View Full Version : One sentence story
Oldrem
03-02-2009, 10:20 PM
A couple years ago I started a 3 word story thread. I'm glad to see Hamilton started another about a year ago. I'm starting another this time with a twist. It will be a one sentence story instead with a specific theme. Here are the rules:
#1 You can only add ONE SENTENCE at time to this story. (wait until someone else posts before adding another sentence). Please keep it a sentence and not a paragraph.
#2 It has to be kept CLEAN! (Innuendoes always welcome)
#3 Subject MUST REMAIN IN A COWBOY/COWGIRL THEME
#4 Read the posts above and be creative, try to keep a steady flow
If you add more than one sentence, you break the rule and
it messes up the fun so DON'T DO IT! When we get into
a few pages i will combine all the posts so it can be read
as a story.

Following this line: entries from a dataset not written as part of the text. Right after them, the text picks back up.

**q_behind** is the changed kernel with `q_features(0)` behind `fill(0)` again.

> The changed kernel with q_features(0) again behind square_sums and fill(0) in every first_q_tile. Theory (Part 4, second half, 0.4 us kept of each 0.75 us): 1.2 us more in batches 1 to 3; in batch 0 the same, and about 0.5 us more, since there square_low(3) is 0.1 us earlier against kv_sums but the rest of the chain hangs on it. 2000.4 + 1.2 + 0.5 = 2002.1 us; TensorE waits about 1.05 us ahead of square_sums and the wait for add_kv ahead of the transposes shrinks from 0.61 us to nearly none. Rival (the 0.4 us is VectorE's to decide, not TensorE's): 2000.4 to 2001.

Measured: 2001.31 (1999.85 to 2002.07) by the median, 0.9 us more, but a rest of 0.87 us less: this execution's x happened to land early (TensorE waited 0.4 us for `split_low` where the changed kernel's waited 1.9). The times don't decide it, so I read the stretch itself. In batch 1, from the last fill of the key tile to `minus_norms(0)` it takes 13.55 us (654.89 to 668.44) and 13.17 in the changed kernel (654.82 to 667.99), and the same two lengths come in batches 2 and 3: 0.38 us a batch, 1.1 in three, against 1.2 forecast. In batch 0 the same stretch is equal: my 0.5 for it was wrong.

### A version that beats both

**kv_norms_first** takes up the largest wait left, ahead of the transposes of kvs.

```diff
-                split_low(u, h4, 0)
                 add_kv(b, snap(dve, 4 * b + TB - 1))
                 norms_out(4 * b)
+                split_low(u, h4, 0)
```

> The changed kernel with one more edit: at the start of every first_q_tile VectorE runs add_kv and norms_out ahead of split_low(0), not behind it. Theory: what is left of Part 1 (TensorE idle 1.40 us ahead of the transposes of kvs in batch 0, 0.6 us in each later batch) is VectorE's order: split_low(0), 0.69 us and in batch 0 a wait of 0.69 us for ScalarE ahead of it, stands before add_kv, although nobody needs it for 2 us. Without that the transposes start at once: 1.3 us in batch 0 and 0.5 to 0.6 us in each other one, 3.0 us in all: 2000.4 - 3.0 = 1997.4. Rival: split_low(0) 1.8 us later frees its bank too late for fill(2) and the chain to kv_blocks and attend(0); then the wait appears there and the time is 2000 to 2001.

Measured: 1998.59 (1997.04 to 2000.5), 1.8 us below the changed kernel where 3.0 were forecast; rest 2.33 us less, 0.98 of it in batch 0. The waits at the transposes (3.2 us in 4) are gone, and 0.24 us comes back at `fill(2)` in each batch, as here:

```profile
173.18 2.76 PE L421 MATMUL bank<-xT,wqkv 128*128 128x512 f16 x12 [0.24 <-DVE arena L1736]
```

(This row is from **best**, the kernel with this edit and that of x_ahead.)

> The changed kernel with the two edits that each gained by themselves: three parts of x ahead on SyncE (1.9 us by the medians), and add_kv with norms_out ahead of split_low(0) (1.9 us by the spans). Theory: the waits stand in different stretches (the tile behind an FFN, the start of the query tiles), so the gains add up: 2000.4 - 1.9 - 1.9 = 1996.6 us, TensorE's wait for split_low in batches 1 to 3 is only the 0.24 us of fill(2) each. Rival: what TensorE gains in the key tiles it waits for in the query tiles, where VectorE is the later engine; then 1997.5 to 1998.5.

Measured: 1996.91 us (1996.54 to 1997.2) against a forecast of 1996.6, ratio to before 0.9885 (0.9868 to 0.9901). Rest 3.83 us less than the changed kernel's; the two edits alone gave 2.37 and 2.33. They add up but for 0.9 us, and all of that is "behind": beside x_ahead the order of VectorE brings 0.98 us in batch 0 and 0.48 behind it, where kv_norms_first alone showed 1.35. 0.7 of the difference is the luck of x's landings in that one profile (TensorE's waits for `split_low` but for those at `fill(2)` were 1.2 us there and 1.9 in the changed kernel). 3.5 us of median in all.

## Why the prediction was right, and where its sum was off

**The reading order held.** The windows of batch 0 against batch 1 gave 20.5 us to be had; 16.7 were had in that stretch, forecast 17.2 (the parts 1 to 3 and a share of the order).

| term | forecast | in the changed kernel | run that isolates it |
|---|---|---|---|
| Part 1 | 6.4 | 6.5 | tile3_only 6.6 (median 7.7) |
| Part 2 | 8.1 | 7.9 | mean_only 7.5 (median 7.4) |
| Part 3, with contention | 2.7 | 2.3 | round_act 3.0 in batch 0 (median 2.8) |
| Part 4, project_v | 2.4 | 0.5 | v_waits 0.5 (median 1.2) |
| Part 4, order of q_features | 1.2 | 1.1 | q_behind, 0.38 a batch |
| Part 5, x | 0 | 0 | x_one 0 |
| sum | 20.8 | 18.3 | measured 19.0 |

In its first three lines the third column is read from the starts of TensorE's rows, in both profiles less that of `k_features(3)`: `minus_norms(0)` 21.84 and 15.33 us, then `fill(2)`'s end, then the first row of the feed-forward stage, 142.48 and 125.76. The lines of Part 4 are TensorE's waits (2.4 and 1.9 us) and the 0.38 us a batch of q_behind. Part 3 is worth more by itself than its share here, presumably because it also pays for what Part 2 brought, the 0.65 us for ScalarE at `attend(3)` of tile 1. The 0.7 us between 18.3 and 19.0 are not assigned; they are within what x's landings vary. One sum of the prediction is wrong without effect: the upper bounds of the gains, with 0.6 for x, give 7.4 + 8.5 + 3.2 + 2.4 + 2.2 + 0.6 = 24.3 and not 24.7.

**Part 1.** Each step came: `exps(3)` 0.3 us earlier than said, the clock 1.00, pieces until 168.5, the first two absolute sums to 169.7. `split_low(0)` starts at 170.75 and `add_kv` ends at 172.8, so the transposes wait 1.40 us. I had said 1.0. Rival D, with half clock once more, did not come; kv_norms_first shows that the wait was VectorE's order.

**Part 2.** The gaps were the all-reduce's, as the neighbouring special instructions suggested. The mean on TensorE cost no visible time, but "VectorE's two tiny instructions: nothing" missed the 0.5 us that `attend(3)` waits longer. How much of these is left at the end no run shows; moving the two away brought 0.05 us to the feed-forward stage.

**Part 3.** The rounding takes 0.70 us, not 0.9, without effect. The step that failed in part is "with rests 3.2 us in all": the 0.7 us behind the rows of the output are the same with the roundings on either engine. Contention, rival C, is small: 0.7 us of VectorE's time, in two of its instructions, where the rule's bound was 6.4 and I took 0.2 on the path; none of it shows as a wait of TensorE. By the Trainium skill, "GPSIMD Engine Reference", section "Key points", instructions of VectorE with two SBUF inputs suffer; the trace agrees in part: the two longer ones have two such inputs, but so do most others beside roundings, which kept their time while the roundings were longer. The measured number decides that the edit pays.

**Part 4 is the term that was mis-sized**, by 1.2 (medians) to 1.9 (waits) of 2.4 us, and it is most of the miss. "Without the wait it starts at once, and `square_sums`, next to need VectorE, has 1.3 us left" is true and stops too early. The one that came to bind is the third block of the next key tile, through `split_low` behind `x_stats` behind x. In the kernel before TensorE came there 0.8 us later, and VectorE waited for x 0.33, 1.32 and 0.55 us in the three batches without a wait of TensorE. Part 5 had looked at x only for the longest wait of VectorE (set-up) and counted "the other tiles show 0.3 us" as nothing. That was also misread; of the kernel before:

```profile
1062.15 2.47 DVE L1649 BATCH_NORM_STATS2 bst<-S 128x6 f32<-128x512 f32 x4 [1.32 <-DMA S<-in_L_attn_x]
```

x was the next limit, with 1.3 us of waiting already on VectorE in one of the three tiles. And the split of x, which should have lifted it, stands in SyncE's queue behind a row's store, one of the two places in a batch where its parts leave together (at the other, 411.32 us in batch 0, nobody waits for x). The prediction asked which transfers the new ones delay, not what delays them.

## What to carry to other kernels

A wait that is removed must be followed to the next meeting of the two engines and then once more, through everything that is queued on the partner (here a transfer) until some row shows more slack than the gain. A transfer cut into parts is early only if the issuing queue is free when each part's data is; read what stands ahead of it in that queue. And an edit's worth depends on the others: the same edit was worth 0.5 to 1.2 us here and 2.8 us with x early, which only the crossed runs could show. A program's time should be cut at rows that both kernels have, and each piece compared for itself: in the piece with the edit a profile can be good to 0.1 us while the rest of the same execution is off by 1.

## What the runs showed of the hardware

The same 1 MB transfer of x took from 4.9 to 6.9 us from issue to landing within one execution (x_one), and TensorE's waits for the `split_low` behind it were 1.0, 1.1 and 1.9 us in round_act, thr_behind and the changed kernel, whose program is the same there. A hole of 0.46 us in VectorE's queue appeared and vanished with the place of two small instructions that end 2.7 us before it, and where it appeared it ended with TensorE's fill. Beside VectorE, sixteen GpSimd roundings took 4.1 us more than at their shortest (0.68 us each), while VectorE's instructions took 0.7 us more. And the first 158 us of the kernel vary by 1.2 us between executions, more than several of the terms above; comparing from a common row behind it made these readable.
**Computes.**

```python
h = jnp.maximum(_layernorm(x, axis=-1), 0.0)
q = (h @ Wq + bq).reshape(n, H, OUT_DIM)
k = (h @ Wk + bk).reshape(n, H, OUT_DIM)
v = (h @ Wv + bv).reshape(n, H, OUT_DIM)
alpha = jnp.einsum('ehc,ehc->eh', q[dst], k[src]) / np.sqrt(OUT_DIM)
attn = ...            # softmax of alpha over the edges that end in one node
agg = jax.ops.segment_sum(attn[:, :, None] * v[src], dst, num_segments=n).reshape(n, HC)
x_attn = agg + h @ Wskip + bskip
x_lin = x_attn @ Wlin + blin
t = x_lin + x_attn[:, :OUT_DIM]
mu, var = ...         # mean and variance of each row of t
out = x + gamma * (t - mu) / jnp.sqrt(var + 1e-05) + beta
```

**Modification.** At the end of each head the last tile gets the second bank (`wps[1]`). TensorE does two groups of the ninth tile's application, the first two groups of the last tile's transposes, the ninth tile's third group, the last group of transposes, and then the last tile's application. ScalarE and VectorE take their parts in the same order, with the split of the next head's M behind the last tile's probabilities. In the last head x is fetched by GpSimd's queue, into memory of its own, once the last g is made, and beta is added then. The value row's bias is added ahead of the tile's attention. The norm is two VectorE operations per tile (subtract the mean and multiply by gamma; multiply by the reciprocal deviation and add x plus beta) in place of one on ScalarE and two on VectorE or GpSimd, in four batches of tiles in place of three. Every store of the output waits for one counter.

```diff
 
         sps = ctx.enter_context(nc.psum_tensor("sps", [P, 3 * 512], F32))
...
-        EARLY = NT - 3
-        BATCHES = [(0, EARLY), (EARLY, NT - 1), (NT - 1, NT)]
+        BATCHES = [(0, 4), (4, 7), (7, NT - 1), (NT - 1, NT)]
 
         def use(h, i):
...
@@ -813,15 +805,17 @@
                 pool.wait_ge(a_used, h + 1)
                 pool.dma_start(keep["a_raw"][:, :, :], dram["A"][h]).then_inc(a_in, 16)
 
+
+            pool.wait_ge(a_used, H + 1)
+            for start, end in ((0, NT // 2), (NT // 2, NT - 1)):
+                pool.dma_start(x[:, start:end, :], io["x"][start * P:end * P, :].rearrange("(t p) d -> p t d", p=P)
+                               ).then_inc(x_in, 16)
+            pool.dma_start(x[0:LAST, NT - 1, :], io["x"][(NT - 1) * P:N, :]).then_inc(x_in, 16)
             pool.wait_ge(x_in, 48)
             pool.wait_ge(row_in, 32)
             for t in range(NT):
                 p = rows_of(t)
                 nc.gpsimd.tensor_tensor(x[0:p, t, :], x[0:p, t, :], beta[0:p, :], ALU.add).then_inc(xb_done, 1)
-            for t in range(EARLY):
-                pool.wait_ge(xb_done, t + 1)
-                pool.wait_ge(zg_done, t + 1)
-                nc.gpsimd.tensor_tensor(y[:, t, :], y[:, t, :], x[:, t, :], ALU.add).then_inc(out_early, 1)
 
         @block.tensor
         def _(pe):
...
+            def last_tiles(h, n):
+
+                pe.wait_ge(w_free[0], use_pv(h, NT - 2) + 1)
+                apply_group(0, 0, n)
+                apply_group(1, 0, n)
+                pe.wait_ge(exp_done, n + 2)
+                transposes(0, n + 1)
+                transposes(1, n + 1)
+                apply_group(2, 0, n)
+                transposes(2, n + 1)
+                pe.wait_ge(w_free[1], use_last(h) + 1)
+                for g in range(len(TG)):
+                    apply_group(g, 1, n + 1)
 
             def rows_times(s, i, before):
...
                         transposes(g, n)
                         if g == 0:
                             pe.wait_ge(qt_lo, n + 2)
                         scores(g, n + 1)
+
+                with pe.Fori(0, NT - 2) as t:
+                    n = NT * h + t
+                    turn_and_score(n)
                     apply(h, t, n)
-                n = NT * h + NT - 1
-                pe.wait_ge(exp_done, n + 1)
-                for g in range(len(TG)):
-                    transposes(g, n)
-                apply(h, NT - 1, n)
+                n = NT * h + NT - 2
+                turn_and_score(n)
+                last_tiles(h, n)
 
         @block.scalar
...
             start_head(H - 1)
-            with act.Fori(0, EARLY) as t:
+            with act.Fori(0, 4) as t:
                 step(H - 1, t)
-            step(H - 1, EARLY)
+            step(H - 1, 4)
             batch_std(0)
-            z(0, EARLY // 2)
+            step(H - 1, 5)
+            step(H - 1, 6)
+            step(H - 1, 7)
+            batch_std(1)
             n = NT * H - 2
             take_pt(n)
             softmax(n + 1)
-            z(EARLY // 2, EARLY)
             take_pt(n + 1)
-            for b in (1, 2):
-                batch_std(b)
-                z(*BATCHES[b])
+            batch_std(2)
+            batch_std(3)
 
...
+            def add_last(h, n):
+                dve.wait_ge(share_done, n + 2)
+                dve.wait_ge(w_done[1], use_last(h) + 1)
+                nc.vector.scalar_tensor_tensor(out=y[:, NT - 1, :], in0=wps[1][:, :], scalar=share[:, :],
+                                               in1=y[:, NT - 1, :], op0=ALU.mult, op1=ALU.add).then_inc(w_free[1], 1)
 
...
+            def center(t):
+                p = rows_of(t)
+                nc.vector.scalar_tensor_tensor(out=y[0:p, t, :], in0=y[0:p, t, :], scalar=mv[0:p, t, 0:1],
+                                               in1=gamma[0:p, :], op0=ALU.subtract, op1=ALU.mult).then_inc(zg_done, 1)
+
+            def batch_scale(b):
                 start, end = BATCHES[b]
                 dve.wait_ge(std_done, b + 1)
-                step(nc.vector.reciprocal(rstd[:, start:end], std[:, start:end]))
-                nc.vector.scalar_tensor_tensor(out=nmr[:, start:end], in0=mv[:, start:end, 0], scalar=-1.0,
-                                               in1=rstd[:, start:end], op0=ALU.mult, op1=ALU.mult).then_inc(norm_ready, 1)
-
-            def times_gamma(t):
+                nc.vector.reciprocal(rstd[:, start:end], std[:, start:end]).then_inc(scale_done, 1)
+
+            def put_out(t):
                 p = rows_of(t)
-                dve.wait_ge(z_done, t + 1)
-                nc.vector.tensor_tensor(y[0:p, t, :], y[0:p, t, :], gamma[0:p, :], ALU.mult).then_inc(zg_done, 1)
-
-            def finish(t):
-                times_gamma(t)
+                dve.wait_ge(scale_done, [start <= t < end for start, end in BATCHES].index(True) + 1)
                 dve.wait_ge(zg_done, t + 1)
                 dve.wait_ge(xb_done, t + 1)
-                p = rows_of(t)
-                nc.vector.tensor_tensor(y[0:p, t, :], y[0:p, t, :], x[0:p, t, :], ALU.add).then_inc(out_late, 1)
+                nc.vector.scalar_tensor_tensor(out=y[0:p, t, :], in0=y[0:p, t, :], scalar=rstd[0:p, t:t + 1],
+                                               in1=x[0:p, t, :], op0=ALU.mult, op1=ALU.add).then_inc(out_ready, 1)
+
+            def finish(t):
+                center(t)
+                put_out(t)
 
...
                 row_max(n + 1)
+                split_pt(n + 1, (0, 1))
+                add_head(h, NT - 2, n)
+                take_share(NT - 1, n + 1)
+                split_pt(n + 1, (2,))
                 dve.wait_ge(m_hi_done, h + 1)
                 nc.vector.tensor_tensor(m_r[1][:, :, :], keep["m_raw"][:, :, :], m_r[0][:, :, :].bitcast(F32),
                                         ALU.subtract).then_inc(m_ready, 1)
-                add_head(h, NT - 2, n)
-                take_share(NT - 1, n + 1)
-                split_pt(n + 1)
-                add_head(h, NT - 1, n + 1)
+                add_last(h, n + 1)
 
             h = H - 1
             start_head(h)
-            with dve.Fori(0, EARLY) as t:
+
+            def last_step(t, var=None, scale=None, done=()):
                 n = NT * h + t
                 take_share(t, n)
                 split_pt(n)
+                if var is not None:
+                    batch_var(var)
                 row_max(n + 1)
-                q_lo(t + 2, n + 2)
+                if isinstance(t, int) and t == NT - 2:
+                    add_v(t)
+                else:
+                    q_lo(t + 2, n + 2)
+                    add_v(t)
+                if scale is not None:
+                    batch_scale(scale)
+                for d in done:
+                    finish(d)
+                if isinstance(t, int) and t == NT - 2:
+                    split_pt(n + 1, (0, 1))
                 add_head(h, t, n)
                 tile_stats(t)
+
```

Enjoy and play by the rules! I'll start it off
One blustery night in New Mexico, a lone cowpoke lay silently beside his lowly fire staring up at the gray starless sky.
It had been 2 months since the horrible events back east had sent him west in search of answers.
The Kid
03-02-2009, 10:59 PM
In a rush, he grabbed his pistolas.
John Corley
03-03-2009, 12:56 AM
Because his instincts told him that death was coming fast!
jjwq8
03-03-2009, 01:21 AM
The end!
sdaniels7114
03-03-2009, 05:31 AM
...He knew was many posts (cough, I mean weeks) away.
Mountain Tile
03-03-2009, 07:14 AM
He knew she would never forgive him.
jjwq8
03-03-2009, 07:17 AM
The end!
custombuilt
03-03-2009, 07:42 AM
The Silence, however was interrupted by a rustling sound in the bushes at the edge of his campsite.
Mountain Tile
03-03-2009, 07:55 AM
Suddenly Jeremy and his trusty sidekick saw it move.
jjwq8
03-03-2009, 07:56 AM
The end fercrissakes!
Mountain Tile
03-03-2009, 08:02 AM
It was the sherriff ( cx ) letting Jeremy know the rules.
bbcamp
03-03-2009, 09:10 AM
After CX finished, Jeremy bleated, "I know the rules, I simply choose to ignore them!":stirpot:
Brad Denny
03-03-2009, 08:41 PM
"You bowdarkskull", replied cx, "did you really think Gobis wouldn't notice his best horses were gone from his ranch?!?"
RedRockTile
03-03-2009, 11:04 PM
So they all sat down by the dwindling fire.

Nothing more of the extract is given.